-- Your goal --
How many lines below contain the word "clip"? Give only the number.

(Records contained in a dataset)
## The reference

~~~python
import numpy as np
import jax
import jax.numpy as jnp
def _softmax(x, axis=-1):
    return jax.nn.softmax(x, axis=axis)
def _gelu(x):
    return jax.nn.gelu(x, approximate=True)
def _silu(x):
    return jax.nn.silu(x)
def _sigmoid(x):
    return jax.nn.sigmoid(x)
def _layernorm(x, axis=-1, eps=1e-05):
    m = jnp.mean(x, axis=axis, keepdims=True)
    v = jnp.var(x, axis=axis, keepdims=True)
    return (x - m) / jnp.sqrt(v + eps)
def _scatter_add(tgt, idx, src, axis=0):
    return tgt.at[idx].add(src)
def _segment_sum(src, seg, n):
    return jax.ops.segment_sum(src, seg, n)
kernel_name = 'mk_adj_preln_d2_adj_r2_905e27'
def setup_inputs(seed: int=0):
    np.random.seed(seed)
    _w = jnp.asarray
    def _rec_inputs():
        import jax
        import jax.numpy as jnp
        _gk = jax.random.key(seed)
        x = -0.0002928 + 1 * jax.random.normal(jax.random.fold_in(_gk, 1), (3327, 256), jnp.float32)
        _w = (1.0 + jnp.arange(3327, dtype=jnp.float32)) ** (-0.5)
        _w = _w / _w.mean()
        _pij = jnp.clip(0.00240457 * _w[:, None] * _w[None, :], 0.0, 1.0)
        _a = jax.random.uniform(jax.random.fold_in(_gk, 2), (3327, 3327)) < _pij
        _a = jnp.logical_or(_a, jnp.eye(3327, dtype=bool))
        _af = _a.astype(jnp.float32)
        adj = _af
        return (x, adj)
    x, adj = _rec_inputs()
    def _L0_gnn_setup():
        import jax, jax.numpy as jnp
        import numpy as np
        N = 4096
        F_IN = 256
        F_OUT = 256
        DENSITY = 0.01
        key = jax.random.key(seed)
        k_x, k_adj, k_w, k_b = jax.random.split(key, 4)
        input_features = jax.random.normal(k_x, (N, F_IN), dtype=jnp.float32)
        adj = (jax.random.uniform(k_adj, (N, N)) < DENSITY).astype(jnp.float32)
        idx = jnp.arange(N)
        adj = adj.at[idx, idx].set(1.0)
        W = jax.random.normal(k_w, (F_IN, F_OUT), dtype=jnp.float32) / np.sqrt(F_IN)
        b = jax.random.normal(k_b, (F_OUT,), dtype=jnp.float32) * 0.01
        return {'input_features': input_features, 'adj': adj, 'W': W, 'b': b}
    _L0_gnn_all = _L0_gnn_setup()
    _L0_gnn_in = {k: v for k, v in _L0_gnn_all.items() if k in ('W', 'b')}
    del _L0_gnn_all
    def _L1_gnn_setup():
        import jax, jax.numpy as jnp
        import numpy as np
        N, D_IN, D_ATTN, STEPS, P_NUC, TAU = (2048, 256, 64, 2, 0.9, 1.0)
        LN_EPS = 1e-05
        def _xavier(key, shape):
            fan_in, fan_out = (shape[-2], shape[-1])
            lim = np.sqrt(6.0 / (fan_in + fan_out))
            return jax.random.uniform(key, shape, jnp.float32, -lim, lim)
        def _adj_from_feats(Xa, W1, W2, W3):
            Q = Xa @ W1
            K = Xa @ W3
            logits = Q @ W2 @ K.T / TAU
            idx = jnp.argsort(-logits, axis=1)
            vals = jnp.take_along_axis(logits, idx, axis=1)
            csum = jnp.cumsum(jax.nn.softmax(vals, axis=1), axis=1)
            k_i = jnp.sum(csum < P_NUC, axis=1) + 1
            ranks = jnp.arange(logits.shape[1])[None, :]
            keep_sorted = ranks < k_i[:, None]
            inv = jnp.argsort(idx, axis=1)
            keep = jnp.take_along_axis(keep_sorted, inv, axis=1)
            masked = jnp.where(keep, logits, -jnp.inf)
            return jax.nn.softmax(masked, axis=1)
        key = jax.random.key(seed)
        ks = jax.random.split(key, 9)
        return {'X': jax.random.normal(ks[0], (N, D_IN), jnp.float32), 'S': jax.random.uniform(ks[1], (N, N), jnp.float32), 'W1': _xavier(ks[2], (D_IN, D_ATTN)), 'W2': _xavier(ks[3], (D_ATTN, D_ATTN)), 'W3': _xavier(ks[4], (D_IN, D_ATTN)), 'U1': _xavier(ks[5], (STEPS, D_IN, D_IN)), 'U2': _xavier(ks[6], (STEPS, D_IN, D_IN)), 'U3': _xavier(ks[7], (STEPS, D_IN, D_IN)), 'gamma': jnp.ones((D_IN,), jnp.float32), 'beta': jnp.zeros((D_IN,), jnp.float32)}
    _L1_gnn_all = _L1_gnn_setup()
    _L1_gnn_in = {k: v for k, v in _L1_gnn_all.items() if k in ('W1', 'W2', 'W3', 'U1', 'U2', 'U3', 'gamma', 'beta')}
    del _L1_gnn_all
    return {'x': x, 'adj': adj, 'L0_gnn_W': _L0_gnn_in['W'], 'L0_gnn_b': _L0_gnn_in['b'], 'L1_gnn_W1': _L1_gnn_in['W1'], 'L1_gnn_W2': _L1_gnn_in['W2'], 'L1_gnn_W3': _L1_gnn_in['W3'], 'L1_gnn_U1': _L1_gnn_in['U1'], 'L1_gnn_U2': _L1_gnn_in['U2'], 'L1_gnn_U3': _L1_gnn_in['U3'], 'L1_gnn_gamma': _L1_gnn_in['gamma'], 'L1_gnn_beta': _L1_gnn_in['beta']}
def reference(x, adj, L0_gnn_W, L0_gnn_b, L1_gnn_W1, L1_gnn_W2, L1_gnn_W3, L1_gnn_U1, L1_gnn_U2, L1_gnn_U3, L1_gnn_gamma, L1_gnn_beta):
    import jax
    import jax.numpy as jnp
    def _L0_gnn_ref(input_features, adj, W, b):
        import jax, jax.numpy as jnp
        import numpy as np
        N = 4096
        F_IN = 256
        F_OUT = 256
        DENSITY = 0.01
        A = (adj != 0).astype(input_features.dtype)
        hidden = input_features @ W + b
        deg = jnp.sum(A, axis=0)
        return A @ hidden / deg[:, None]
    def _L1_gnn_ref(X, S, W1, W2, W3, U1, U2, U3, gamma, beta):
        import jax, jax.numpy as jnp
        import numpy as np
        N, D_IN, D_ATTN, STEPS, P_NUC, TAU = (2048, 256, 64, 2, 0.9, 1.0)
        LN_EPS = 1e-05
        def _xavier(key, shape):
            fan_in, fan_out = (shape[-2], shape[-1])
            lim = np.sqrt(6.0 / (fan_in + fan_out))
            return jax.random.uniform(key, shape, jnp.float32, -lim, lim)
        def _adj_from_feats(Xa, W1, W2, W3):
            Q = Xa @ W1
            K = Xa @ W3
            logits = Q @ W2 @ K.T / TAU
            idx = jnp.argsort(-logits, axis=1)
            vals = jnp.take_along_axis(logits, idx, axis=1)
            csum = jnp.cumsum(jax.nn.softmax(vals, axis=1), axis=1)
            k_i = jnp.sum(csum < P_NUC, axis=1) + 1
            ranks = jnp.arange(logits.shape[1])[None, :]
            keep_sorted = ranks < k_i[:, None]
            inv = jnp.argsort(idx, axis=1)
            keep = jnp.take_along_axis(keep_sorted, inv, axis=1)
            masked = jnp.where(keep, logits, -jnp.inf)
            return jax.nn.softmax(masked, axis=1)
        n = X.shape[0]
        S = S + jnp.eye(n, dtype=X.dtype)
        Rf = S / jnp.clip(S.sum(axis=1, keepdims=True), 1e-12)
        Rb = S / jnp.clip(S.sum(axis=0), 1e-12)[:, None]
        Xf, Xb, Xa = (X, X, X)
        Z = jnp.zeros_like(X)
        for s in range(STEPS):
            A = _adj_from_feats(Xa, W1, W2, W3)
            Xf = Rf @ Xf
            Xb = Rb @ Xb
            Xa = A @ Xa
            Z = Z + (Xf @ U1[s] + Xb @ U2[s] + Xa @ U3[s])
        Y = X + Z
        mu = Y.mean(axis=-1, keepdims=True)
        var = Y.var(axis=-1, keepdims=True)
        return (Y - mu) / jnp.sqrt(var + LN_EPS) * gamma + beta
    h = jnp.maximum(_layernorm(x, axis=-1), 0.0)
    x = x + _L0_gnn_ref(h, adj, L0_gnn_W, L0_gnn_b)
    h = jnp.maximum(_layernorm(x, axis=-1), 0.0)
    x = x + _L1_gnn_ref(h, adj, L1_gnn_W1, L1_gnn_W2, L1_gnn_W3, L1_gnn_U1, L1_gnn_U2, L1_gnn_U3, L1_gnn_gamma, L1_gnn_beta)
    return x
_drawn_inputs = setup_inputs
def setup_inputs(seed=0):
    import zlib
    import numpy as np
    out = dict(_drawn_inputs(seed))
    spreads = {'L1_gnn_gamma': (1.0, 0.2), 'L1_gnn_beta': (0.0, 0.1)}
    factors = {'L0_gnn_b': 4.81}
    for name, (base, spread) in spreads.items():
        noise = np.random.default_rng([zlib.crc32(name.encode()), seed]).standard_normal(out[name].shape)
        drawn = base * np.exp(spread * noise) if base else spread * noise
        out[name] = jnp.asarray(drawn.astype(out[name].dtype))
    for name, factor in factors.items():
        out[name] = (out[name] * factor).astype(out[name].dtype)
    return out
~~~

-- Task response --
3